Agora, a Visa busca uma empresa regulada capaz de cuidar de conversões, liquidez e liquidação, enquanto desenvolve sua própria infraestrutura institucional para stablecoins.
A Mastercard concluiu em 3 de agosto a aquisição da BVNK, empresa de infraestrutura para stablecoins sediada em Londres. O negócio foi avaliado em US$ 1,5 bilhão inicialmente, com possibilidade de mais US$ 300 milhões em pagamentos condicionados ao desempenho — chegando a um valor máximo de US$ 1,8 bilhão.
A BVNK fornecia infraestrutura para pagamentos com stablecoins, incluindo recursos utilizados em conexão com a Visa Direct. Depois de passar a fazer parte da Mastercard, a empresa deixou de ser uma fornecedora estrategicamente neutra para a Visa. A solicitação de propostas, ou RFP, teria como objetivo preencher esse espaço.
Isso não significa necessariamente que a Visa esteja abandonando sua estratégia de stablecoins. O sinal é outro: a companhia quer controlar a camada de infraestrutura voltada ao cliente e contratar parceiros externos para executar funções reguladas de mercado e liquidez.
A demanda da Visa vai além de uma API comum de pagamentos. A empresa escolhida precisará oferecer suporte e realizar trocas entre diferentes stablecoins, operar no mercado de balcão e cuidar da liquidação de transações envolvendo a Open USD, ou OUSD.
Na prática, esse parceiro poderia ajudar a Visa e seus clientes institucionais a:
Esse modelo permitiria à Visa oferecer um serviço compatível com várias stablecoins, sem depender de um único token ou emissor para sua camada de liquidação. A Visa manteria a plataforma e a relação com o cliente, enquanto o parceiro forneceria funções importantes de execução e acesso ao mercado.
Segundo os relatos, a Visa exige que o parceiro tenha licenças de exchange de ativos digitais nos Estados Unidos, no Canadá, no Reino Unido e em Singapura. A exigência de cobertura nos quatro mercados reduz significativamente o número de empresas elegíveis.
A restrição é estratégica. A Visa não está apenas procurando uma companhia capaz de movimentar tokens tecnicamente. Ela precisa de uma contraparte com acesso compatível com as regras de vários mercados financeiros importantes, controles operacionais para liquidação e liquidez suficiente para atender à atividade institucional.

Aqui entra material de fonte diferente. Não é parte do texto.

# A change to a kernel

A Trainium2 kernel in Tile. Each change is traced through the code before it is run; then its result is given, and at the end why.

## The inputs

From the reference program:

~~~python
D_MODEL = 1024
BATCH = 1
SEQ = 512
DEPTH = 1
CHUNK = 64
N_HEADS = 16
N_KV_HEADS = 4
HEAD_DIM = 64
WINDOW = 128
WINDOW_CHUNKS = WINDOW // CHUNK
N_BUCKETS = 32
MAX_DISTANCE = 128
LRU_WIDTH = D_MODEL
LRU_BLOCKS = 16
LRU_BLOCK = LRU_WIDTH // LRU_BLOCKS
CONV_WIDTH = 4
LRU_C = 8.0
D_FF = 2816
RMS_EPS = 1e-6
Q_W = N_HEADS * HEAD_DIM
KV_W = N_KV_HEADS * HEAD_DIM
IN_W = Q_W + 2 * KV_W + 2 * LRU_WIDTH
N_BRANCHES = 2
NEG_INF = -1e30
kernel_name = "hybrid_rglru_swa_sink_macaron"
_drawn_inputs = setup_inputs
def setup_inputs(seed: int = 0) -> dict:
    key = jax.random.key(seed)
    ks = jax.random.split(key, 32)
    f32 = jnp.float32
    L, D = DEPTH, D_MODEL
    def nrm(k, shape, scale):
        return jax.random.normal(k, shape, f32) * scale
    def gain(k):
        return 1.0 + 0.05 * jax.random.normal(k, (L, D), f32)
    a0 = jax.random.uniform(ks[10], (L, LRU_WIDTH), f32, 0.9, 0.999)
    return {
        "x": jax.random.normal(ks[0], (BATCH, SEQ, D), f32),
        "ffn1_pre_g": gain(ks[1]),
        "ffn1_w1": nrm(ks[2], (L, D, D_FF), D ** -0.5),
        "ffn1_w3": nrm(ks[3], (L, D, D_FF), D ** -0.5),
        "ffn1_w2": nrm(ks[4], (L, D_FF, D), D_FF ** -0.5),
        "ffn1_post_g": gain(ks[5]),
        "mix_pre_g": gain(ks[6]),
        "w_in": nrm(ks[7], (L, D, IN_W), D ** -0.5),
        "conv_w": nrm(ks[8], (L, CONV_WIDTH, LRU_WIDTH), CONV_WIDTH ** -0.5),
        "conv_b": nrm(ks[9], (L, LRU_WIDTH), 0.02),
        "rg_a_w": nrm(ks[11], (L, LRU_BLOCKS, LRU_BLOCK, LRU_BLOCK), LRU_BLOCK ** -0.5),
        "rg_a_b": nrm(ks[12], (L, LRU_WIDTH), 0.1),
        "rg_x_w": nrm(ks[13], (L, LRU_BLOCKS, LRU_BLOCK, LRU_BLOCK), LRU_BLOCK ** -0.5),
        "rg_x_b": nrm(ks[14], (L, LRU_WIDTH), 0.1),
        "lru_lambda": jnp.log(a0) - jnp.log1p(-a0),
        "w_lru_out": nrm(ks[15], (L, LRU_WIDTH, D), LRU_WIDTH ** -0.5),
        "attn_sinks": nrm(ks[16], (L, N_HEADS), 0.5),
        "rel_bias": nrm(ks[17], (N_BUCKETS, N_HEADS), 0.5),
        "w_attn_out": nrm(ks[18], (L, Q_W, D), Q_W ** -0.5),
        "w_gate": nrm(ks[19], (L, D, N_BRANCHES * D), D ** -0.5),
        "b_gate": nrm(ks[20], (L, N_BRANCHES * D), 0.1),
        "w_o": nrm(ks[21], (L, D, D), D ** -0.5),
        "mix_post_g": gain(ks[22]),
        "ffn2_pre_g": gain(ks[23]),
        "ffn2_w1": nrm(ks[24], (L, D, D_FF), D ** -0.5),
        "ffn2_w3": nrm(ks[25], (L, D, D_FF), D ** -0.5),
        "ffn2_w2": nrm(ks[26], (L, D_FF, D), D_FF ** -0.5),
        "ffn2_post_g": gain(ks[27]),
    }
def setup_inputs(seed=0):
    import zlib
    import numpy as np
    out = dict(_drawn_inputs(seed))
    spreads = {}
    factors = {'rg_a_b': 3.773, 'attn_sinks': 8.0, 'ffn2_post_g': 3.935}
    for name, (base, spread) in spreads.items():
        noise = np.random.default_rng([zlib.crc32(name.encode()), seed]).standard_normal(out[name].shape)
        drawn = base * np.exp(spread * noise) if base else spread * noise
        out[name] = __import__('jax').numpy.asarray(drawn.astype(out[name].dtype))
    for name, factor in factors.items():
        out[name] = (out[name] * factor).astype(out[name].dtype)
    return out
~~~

A exigência multinacional também expõe um dos principais obstáculos aos pagamentos globais com stablecoins: as regras são fragmentadas. Um provedor autorizado a atuar em um país pode não conseguir oferecer a mesma solução em outro. Os critérios da Visa parecem desenhados para reduzir esse atrito regulatório e operacional à medida que as stablecoins avançam para pagamentos de maior escala e operações de tesouraria.
A Open USD está sendo desenvolvida pela Open Standard, um consórcio que reúne Visa, Mastercard e Coinbase entre mais de 140 empresas participantes. O projeto foi concebido em torno de uma stablecoin pareada ao dólar e de um ecossistema compartilhado, em vez de um token controlado exclusivamente por um único emissor.
A estrutura anunciada prevê emissão e resgate gratuitos para empresas, além do compartilhamento da economia das reservas entre parceiros do ecossistema. Nesse contexto, liquidez e liquidação se tornam especialmente relevantes: um consórcio amplo precisa conectar instituições, carteiras, moedas e stablecoins sem obrigar cada participante a construir sua própria operação de negociação e liquidação.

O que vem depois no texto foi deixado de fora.